Our new facility in Huntersville was carefully designed to create a space of calm and dignity for the body of patients for whom we provide private care. These groups of patients are routinely marginalized and rejected by the medical community. That is all I wanted to do – to create a special place for these marginalized patients.
To conclude, I acknowledge that the Jemsek Clinic, under my supervision, employed long term IV antibiotic care in a small number of patients where, in retrospect, and despite our best efforts, little sustained or durable benefit could be demonstrated. We note that a written informed consent policy was in place at the time that the claimants were treated and that all patients were specifically advised of the options for treating Lyme disease, either with oral or IV therapy.
We note that, in rare cases, multiple PICC line malfunctions occurred, including infection and sepsis, but in all cases clinical improvement was our goal. Whereas, we would like to resolve this matter without the need for more formal hearings, we have drafted a consent order which speaks forcefully to the factors considered by the Board in coming to their decision of last month. We’ve agreed to a 13-point disposition, which we would respectfully submit to the Board today by Counsel Jim Wilson.
I will accept the Board’s decision, but want the Board to recognize that I’ve done a great deal of good for the citizens of North Carolina in my 26 years of practice here.

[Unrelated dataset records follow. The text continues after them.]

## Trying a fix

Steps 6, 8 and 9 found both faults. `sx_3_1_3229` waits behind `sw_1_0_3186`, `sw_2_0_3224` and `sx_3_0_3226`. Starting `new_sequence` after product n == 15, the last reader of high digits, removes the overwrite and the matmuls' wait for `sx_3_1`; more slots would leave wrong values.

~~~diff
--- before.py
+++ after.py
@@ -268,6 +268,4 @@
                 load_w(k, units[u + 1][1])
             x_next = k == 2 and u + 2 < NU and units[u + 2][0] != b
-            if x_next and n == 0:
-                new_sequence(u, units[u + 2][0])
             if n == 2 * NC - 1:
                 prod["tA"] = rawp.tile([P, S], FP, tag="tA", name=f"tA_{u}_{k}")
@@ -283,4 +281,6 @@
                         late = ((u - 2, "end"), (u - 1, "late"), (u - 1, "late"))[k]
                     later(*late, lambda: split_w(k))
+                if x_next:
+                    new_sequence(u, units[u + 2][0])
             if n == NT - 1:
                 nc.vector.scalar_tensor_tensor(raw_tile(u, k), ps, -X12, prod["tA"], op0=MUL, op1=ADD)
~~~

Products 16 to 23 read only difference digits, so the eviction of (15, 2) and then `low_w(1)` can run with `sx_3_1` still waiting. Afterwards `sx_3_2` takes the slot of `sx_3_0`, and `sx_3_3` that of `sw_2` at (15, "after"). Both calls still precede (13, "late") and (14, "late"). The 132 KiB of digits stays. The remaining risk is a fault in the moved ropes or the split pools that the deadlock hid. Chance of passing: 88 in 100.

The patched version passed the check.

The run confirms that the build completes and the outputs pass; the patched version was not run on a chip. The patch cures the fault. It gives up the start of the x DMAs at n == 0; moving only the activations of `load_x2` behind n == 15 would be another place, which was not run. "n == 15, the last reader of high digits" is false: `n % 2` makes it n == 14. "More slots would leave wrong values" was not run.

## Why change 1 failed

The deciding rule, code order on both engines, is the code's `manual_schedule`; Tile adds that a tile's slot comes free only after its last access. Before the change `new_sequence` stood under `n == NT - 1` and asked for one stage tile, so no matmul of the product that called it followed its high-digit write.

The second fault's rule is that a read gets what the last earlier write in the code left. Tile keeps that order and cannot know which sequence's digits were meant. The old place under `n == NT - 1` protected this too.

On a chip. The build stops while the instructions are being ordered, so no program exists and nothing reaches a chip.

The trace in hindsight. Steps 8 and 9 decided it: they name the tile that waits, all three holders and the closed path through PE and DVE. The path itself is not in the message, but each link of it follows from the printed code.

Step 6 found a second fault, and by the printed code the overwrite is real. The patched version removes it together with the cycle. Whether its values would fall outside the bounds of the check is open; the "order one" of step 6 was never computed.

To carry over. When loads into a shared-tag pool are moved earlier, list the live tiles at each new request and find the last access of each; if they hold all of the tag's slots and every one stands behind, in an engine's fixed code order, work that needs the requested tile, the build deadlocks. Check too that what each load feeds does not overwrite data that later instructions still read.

We are all on a journey in life and every physician wants the opportunity to fulfill the oath that he or she took in becoming a physician to benefit their fellow human being. For these opportunities, I’m humbled and grateful as I realize these are not necessarily available to everyone. I feel very fortunate to have had this opportunity.
Last fall, before I was aware of impending Board action of this nature, I wrote a letter to all the heads of Infectious Disease departments at all the universities in the Carolinas and invited them to collaborate with me in HIV and Lyme research, given our special populations and research personnel in place. Months earlier, I was honored to deliver Grand Rounds at Duke University on the subject of Lyme Borreliosis. I now offer a standing invitation to any academic gathering under their forum of choice, in order to discuss the issue of Lyme Borreliosis Complex.
In closing, I would like to continue that offer of collaboration with those Members of the Board who are sitting here today. You’re welcome to come see me at any time and see for yourself what we do. Thank you very much.